En la vivienda situada en las coordenadas N07º28´26.89” W076º54´54.35, del corregimiento Santo Domingo de Rio Sucio, se encontró un estatuto de las Autodefensas Gaitanistas de Colombia, dos memorias USB, un proveedor metálico para pistola calibre 9 mm con 29 cartuchos y 3 granadas de fragmentación IM-26. Allí se capturó a Liliana María Guzmán Manco, sus acompañantes emprendieron la fuga y luego de una corta persecución se detuvo a Víctor Córdoba Mosquera y Elkin Mosquera Moya, mientras que Emilio José Córdoba Mosquera fue aprehendido en un lago cercano y se le incautó un fusil AK con su proveedor y 30 cartuchos calibre 5.56; una pistola MP calibre 45 con su proveedor y 10 cartuchos; y un radio de comunicaciones marca Kenwwob KNB.

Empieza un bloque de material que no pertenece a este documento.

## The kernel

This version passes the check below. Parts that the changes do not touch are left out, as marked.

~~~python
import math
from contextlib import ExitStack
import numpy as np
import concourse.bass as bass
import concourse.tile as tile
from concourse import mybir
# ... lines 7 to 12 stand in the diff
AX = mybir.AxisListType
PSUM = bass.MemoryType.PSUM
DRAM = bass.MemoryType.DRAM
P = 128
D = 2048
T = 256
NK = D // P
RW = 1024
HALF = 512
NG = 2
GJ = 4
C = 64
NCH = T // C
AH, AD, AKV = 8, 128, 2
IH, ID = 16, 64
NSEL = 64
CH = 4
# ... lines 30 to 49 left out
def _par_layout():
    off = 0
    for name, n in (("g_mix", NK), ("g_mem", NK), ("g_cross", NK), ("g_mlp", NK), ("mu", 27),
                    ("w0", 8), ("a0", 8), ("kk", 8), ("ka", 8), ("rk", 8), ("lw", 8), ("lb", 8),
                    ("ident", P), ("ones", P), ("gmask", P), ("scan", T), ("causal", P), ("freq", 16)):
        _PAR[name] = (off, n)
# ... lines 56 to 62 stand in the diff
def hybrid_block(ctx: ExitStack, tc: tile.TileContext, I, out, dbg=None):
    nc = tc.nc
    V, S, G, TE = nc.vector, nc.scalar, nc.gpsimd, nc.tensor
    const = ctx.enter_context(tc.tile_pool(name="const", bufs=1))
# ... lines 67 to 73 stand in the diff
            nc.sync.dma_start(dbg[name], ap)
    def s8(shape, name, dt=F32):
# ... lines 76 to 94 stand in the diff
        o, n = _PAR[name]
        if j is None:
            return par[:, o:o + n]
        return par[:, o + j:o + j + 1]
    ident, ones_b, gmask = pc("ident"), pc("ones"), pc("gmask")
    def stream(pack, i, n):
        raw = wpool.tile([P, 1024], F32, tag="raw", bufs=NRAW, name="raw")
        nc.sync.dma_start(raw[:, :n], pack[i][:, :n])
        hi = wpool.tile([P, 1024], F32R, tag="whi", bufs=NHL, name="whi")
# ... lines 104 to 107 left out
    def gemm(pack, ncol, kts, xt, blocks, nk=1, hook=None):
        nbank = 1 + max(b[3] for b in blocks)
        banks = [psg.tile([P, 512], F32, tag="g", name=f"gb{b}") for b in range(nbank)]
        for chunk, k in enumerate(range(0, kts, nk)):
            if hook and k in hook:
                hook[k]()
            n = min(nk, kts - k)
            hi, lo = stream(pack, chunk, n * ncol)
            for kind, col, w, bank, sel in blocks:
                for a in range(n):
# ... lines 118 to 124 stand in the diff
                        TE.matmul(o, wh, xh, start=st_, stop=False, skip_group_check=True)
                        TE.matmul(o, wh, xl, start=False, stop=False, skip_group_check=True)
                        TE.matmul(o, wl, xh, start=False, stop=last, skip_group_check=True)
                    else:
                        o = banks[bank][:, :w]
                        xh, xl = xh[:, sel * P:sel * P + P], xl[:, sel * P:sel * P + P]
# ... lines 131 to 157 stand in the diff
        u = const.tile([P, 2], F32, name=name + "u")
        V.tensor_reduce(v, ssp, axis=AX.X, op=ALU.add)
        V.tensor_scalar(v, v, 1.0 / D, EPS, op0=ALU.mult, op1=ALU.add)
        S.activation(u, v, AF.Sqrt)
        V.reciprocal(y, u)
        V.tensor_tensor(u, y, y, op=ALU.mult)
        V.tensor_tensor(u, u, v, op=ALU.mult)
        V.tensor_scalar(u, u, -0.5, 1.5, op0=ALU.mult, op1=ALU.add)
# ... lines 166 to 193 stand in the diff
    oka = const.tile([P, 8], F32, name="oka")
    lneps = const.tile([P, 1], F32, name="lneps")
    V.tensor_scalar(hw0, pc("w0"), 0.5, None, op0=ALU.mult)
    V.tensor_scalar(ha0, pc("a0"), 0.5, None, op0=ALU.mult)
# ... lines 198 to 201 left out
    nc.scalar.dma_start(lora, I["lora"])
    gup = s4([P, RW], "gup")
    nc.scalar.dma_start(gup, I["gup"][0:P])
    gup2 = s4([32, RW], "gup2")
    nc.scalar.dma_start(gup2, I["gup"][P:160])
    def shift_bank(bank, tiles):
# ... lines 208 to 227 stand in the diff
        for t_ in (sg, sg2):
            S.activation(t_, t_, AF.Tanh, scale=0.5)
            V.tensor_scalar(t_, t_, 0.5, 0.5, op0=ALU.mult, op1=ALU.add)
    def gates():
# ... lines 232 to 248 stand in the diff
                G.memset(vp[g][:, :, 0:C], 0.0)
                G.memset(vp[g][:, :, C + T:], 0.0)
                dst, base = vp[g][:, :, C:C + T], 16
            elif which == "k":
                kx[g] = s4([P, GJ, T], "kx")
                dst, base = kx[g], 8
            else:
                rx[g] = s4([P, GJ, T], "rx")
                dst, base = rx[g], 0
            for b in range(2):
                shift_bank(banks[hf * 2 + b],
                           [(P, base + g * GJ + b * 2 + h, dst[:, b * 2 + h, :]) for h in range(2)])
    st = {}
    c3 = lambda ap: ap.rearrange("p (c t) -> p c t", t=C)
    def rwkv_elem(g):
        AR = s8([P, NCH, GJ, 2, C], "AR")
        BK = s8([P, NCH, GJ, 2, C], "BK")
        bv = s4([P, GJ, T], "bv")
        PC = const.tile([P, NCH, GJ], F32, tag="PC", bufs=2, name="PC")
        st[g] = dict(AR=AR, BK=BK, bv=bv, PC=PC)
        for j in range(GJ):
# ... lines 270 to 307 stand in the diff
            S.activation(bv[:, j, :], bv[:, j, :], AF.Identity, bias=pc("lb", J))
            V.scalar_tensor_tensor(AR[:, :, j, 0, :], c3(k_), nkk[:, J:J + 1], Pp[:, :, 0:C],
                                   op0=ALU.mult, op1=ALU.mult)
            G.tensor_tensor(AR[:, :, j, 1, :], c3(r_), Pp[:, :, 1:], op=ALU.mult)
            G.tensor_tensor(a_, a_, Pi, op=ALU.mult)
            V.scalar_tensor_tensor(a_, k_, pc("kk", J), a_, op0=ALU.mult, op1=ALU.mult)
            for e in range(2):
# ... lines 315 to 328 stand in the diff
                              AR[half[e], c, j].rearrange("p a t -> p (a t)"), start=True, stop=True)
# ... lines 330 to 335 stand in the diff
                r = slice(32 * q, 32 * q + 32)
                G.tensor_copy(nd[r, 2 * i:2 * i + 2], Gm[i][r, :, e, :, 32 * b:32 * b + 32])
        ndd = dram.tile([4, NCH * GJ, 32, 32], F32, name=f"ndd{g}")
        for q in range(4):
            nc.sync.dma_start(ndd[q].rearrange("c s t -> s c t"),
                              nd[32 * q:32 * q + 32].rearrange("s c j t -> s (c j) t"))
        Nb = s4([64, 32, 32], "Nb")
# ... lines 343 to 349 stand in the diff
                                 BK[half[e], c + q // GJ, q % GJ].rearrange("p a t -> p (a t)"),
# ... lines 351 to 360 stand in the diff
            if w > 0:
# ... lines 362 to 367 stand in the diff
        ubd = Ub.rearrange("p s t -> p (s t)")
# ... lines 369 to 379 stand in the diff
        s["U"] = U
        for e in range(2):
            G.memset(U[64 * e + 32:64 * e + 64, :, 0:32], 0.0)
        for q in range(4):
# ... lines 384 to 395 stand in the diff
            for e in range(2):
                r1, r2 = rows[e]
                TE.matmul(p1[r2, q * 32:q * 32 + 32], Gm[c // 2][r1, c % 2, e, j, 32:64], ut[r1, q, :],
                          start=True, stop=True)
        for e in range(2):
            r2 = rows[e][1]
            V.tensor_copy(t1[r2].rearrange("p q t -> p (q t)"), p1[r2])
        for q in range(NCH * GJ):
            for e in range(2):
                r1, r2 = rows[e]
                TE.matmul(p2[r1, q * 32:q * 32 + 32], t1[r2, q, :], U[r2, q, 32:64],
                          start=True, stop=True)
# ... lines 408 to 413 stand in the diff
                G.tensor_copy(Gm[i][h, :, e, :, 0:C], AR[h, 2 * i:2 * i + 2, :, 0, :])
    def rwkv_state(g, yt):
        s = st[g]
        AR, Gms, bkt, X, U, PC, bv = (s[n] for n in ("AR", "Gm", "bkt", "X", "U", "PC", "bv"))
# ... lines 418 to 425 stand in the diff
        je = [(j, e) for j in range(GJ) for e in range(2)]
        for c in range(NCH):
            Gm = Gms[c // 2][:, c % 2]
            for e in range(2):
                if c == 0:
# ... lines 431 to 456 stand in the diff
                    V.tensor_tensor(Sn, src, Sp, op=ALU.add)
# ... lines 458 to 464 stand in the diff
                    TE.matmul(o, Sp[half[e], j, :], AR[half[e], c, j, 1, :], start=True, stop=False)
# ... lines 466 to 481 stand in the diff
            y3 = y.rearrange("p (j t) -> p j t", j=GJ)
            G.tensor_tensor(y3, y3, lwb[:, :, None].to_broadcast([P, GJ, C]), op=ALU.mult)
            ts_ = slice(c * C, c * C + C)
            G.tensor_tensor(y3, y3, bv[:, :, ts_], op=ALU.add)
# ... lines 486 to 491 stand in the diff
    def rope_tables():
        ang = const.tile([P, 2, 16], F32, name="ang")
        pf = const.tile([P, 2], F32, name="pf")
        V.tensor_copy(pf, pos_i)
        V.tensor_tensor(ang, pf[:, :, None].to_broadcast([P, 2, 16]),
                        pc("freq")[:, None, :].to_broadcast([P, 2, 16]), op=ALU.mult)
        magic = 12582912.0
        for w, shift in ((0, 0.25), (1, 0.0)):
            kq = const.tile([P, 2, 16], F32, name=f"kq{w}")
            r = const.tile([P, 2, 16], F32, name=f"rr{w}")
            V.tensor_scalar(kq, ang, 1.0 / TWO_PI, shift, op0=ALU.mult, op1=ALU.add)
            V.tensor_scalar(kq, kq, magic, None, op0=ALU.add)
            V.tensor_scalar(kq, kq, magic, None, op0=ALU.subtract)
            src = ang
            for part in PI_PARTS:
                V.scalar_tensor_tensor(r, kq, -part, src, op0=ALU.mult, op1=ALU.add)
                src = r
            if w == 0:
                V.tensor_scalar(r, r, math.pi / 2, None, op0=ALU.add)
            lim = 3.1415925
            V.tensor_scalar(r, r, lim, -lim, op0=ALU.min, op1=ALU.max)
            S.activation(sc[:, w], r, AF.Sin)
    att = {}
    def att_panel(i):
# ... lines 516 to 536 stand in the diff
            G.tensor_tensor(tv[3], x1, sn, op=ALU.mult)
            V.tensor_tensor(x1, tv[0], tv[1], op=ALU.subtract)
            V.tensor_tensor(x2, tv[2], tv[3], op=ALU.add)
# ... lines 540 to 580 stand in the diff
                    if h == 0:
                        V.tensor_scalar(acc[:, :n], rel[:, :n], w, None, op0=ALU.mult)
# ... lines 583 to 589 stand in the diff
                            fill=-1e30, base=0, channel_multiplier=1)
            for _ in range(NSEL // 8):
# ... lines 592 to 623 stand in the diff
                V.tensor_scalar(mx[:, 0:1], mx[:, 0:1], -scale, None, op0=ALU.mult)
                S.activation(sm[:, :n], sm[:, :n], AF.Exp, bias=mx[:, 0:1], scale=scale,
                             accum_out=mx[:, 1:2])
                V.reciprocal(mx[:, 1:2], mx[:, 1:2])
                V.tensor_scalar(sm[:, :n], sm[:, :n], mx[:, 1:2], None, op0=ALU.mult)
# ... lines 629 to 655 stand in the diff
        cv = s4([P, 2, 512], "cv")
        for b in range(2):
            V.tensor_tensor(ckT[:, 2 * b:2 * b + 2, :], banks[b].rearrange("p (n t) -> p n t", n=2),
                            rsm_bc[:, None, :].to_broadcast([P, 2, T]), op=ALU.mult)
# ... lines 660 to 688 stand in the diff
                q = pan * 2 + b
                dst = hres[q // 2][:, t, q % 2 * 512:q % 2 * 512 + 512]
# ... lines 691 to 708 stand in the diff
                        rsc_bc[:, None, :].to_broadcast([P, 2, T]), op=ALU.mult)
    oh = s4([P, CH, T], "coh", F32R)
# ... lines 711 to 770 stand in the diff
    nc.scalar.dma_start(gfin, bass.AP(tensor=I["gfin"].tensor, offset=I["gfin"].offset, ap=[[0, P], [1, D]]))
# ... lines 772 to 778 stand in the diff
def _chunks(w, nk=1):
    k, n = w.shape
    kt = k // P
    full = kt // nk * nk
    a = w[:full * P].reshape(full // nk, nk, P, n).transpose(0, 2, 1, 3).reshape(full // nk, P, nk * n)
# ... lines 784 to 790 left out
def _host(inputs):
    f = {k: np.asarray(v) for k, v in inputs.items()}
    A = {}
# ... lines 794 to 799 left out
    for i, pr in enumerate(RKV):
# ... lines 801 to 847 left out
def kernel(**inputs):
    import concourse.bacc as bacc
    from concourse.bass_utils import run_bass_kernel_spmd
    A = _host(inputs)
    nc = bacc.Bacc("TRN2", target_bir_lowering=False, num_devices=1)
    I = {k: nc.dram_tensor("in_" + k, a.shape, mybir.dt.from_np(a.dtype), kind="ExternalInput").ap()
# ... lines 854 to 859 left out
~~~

En el predio ubicado en las coordenadas N07º34´62” W076º54´46.46”, de la zona urbana de Rio Sucio, se capturó a Francisco Antonio Martínez Mena y se hallaron 3 artefactos explosivos improvisados de forma cilíndrica en tubo pvc, 20 metros de cordón detonante, 2 kilos de ANFO y 4 detonadores no eléctricos; un arnés militar color verde y sus respectivos accesorios; 3 proveedores para fusil Kalashnikov y 254 cartuchos calibre 7.62 x 39 mm; una pistola calibre 5.7 x 28 mm, con un proveedor y 71 cartuchos; varios teléfonos celulares, tarjetas SIMCARD y memorias MICRO SD; un fusil calibre 5.56 x 45, 2 proveedores para fusil Kalashnikov y 59 cartuchos calibre 7.62 x 39 mm; una pistola calibre 5.7 x 28 mm, dos proveedores y 40 cartuchos; una pistola calibre 9 mm, 2 proveedores y 11 cartuchos; 5 cargadores para baterías de radio; varios documentos contables; un radio de comunicaciones portátil; y un costal con 40 paquetes prensados de marihuana, la prueba de laboratorio arrojó un resultado positivo de cannabis, con un peso neto de 20.240 kilogramos.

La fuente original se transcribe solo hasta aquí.